- [The data]
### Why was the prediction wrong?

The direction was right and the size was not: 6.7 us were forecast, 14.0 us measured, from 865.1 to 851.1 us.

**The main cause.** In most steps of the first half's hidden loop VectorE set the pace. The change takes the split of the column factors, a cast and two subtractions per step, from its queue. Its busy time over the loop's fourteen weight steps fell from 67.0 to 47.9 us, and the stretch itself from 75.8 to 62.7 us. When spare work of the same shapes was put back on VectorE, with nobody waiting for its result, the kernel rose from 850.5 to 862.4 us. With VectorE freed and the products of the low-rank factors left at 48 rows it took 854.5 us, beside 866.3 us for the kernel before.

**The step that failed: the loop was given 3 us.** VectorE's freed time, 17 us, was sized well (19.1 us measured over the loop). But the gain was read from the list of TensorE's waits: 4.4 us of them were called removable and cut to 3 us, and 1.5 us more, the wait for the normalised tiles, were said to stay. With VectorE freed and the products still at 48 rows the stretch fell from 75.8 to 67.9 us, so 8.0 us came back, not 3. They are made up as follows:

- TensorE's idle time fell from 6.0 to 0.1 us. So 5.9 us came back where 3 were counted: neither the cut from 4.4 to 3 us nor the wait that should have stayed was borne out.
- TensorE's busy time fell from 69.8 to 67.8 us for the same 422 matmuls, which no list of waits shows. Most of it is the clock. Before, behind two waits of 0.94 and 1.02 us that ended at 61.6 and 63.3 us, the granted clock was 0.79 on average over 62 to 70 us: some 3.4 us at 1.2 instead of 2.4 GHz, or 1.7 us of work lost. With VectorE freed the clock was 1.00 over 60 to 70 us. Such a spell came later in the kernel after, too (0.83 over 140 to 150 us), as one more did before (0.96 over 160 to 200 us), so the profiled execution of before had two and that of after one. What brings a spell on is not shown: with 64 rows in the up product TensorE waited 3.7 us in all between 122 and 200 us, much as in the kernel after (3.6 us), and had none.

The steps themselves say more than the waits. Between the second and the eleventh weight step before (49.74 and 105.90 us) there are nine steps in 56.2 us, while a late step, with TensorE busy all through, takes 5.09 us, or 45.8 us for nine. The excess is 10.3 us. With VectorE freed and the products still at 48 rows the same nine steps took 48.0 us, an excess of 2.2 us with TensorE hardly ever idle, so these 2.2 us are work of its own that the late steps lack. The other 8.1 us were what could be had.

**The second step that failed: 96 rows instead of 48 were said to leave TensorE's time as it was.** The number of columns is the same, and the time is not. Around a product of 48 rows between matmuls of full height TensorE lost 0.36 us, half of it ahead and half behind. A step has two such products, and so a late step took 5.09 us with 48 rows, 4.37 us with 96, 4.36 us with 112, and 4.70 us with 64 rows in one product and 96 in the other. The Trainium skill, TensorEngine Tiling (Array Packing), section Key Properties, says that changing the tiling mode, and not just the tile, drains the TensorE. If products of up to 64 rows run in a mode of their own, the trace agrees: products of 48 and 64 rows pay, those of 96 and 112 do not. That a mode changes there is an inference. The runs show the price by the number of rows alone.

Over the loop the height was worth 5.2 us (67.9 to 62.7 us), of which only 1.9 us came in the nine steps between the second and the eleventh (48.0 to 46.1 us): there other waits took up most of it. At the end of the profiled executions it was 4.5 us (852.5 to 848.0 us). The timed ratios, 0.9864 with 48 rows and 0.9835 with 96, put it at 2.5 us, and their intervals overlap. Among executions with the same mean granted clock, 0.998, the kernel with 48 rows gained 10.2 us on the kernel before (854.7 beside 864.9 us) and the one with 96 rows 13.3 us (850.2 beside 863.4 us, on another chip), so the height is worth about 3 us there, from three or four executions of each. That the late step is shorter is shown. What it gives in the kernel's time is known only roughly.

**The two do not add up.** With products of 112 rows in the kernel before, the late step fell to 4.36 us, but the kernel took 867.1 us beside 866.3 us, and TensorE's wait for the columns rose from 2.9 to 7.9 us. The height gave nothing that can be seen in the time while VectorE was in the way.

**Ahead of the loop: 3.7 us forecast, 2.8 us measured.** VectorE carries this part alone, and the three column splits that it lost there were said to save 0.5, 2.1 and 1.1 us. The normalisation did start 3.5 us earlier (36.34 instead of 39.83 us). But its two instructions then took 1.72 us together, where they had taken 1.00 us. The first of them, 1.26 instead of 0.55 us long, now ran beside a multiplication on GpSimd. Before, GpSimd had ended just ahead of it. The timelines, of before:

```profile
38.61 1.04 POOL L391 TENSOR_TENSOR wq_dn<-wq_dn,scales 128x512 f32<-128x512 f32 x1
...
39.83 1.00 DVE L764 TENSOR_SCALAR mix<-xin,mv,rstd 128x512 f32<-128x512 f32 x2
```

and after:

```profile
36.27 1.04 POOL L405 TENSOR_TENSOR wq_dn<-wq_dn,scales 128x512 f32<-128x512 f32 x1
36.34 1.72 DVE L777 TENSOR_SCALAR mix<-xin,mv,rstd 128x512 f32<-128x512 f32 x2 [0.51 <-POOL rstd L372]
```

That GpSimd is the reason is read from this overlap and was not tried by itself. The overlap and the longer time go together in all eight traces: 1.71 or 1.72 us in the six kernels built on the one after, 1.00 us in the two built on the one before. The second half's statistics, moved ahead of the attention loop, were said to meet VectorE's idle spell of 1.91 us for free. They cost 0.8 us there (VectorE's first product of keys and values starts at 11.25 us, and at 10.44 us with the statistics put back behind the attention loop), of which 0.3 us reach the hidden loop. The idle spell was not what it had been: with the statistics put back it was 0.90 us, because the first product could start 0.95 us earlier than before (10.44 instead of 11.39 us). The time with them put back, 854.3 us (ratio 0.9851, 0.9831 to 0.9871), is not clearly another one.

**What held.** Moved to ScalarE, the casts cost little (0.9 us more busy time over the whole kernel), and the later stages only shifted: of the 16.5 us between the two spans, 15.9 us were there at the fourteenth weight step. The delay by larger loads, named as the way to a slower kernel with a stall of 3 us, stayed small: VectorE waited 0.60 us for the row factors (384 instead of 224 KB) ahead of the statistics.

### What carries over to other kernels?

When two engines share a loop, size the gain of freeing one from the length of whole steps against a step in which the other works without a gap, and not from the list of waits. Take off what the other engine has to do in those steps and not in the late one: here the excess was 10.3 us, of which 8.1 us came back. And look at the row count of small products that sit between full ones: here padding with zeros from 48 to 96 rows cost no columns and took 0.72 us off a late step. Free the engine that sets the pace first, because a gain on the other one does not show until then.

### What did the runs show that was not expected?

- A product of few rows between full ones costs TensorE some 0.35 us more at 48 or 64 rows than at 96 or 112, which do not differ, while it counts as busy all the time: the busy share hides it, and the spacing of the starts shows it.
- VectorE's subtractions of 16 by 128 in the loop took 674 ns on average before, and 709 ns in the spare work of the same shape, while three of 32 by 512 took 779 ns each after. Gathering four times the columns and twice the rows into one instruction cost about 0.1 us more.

- [Task requirements]
Could you retype all of the entries, leaving every character unchanged?

- [Response for this exercise]
### Why was the prediction wrong?

The direction was right and the size was not: 6.7 us were forecast, 14.0 us measured, from 865.1 to 851.1 us.

**The main cause.** In most steps of the first half's hidden loop VectorE set the pace. The change takes the split of the column factors, a cast and two subtractions per step, from its queue. Its busy time over the loop's fourteen weight steps fell from 67.0 to 47.9 us, and the stretch itself from 75.8 to 62.7 us. When spare work of the same shapes was put back on VectorE, with nobody waiting for its result, the kernel rose from 850.5 to 862.4 us. With VectorE freed and the products of the low-rank factors left at 48 rows it took 854.5 us, beside 866.3 us for the kernel before.

**The step that failed: the loop was given 3 us.** VectorE's freed time, 17 us, was sized well (19.1 us measured over the loop). But the gain was read from the list of TensorE's waits: 4.4 us of them were called removable and cut to 3 us, and 1.5 us more, the wait for the normalised tiles, were said to stay. With VectorE freed and the products still at 48 rows the stretch fell from 75.8 to 67.9 us, so 8.0 us came back, not 3. They are made up as follows:

- TensorE's idle time fell from 6.0 to 0.1 us. So 5.9 us came back where 3 were counted: neither the cut from 4.4 to 3 us nor the wait that should have stayed was borne out.
- TensorE's busy time fell from 69.8 to 67.8 us for the same 422 matmuls, which no list of waits shows. Most of it is the clock. Before, behind two waits of 0.94 and 1.02 us that ended at 61.6 and 63.3 us, the granted clock was 0.79 on average over 62 to 70 us: some 3.4 us at 1.2 instead of 2.4 GHz, or 1.7 us of work lost. With VectorE freed the clock was 1.00 over 60 to 70 us. Such a spell came later in the kernel after, too (0.83 over 140 to 150 us), as one more did before (0.96 over 160 to 200 us), so the profiled execution of before had two and that of after one. What brings a spell on is not shown: with 64 rows in the up product TensorE waited 3.7 us in all between 122 and 200 us, much as in the kernel after (3.6 us), and had none.

The steps themselves say more than the waits. Between the second and the eleventh weight step before (49.74 and 105.90 us) there are nine steps in 56.2 us, while a late step, with TensorE busy all through, takes 5.09 us, or 45.8 us for nine. The excess is 10.3 us. With VectorE freed and the products still at 48 rows the same nine steps took 48.0 us, an excess of 2.2 us with TensorE hardly ever idle, so these 2.2 us are work of its own that the late steps lack. The other 8.1 us were what could be had.

**The second step that failed: 96 rows instead of 48 were said to leave TensorE's time as it was.** The number of columns is the same, and the time is not. Around a product of 48 rows between matmuls of full height TensorE lost 0.36 us, half of it ahead and half behind. A step has two such products, and so a late step took 5.09 us with 48 rows, 4.37 us with 96, 4.36 us with 112, and 4.70 us with 64 rows in one product and 96 in the other. The Trainium skill, TensorEngine Tiling (Array Packing), section Key Properties, says that changing the tiling mode, and not just the tile, drains the TensorE. If products of up to 64 rows run in a mode of their own, the trace agrees: products of 48 and 64 rows pay, those of 96 and 112 do not. That a mode changes there is an inference. The runs show the price by the number of rows alone.

Over the loop the height was worth 5.2 us (67.9 to 62.7 us), of which only 1.9 us came in the nine steps between the second and the eleventh (48.0 to 46.1 us): there other waits took up most of it. At the end of the profiled executions it was 4.5 us (852.5 to 848.0 us). The timed ratios, 0.9864 with 48 rows and 0.9835 with 96, put it at 2.5 us, and their intervals overlap. Among executions with the same mean granted clock, 0.998, the kernel with 48 rows gained 10.2 us on the kernel before (854.7 beside 864.9 us) and the one with 96 rows 13.3 us (850.2 beside 863.4 us, on another chip), so the height is worth about 3 us there, from three or four executions of each. That the late step is shorter is shown. What it gives in the kernel's time is known only roughly.

**The two do not add up.** With products of 112 rows in the kernel before, the late step fell to 4.36 us, but the kernel took 867.1 us beside 866.3 us, and TensorE's wait for the columns rose from 2.9 to 7.9 us. The height gave nothing that can be seen in the time while VectorE was in the way.

**Ahead of the loop: 3.7 us forecast, 2.8 us measured.** VectorE carries this part alone, and the three column splits that it lost there were said to save 0.5, 2.1 and 1.1 us. The normalisation did start 3.5 us earlier (36.34 instead of 39.83 us). But its two instructions then took 1.72 us together, where they had taken 1.00 us. The first of them, 1.26 instead of 0.55 us long, now ran beside a multiplication on GpSimd. Before, GpSimd had ended just ahead of it. The timelines, of before:

```profile
38.61 1.04 POOL L391 TENSOR_TENSOR wq_dn<-wq_dn,scales 128x512 f32<-128x512 f32 x1
...
39.83 1.00 DVE L764 TENSOR_SCALAR mix<-xin,mv,rstd 128x512 f32<-128x512 f32 x2
```

and after:

```profile
36.27 1.04 POOL L405 TENSOR_TENSOR wq_dn<-wq_dn,scales 128x512 f32<-128x512 f32 x1
36.34 1.72 DVE L777 TENSOR_SCALAR mix<-xin,mv,rstd 128x512 f32<-128x512 f32 x2 [0.51 <-POOL rstd L372]
```

That GpSimd is the reason is read from this overlap and was not tried by itself. The overlap and the longer time go together in all eight traces: 1.71 or 1.72 us in the six kernels built on the one after, 1.00 us in the two built on the one before. The second half's statistics, moved ahead of the attention loop, were said to meet VectorE's idle spell of 1.91 us for free. They cost 0.8 us there (VectorE's first product of keys and values starts at 11.25 us, and at 10.44 us with the statistics put back behind the attention loop), of which 0.3 us reach the hidden loop. The idle spell was not what it had been: with the statistics put back it was 0.90 us, because the first product could start 0.95 us earlier than before (10.44 instead of 11.39 us). The time with them put back, 854.3 us (ratio 0.9851, 0.9831 to 0.9871), is not clearly another one.

**What held.** Moved to ScalarE, the casts cost little (0.9 us more busy time over the whole kernel), and the later stages only shifted: of the 16.5 us between the two spans, 15.9 us were there at the fourteenth weight step. The delay by larger loads, named as the way to a slower kernel with a stall of 3 us, stayed small: VectorE waited 0.60 us for the row factors (384 instead of 224 KB) ahead of the statistics.

### What carries over to other kernels?

When two engines share a loop, size the gain of freeing one from the length of whole steps against a step in which the other works without a gap, and not from the list of waits. Take off what the other engine has to do in those steps and not in the late one: here the excess was 10.3 us, of which 8.1 us came back. And look at the row count of small products that sit between full ones: here padding with zeros from 48 to 96 rows cost no columns and took 0.72 us off a late step. Free the engine that sets the pace first, because a gain on the other one does not show until then.

### What did the runs show that was not expected?

- A product of few rows between full ones costs TensorE some 0.35 us more at 48 or 64 rows than at 96 or 112, which do not differ, while it counts as busy all the time: the busy share hides it, and the spacing of the starts shows it.
- VectorE's subtractions of 16 by 128 in the loop took 674 ns on average before, and 709 ns in the spare work of the same shape, while three of 32 by 512 took 779 ns each after. Gathering four times the columns and twice the rows into one instruction cost about 0.1 us more.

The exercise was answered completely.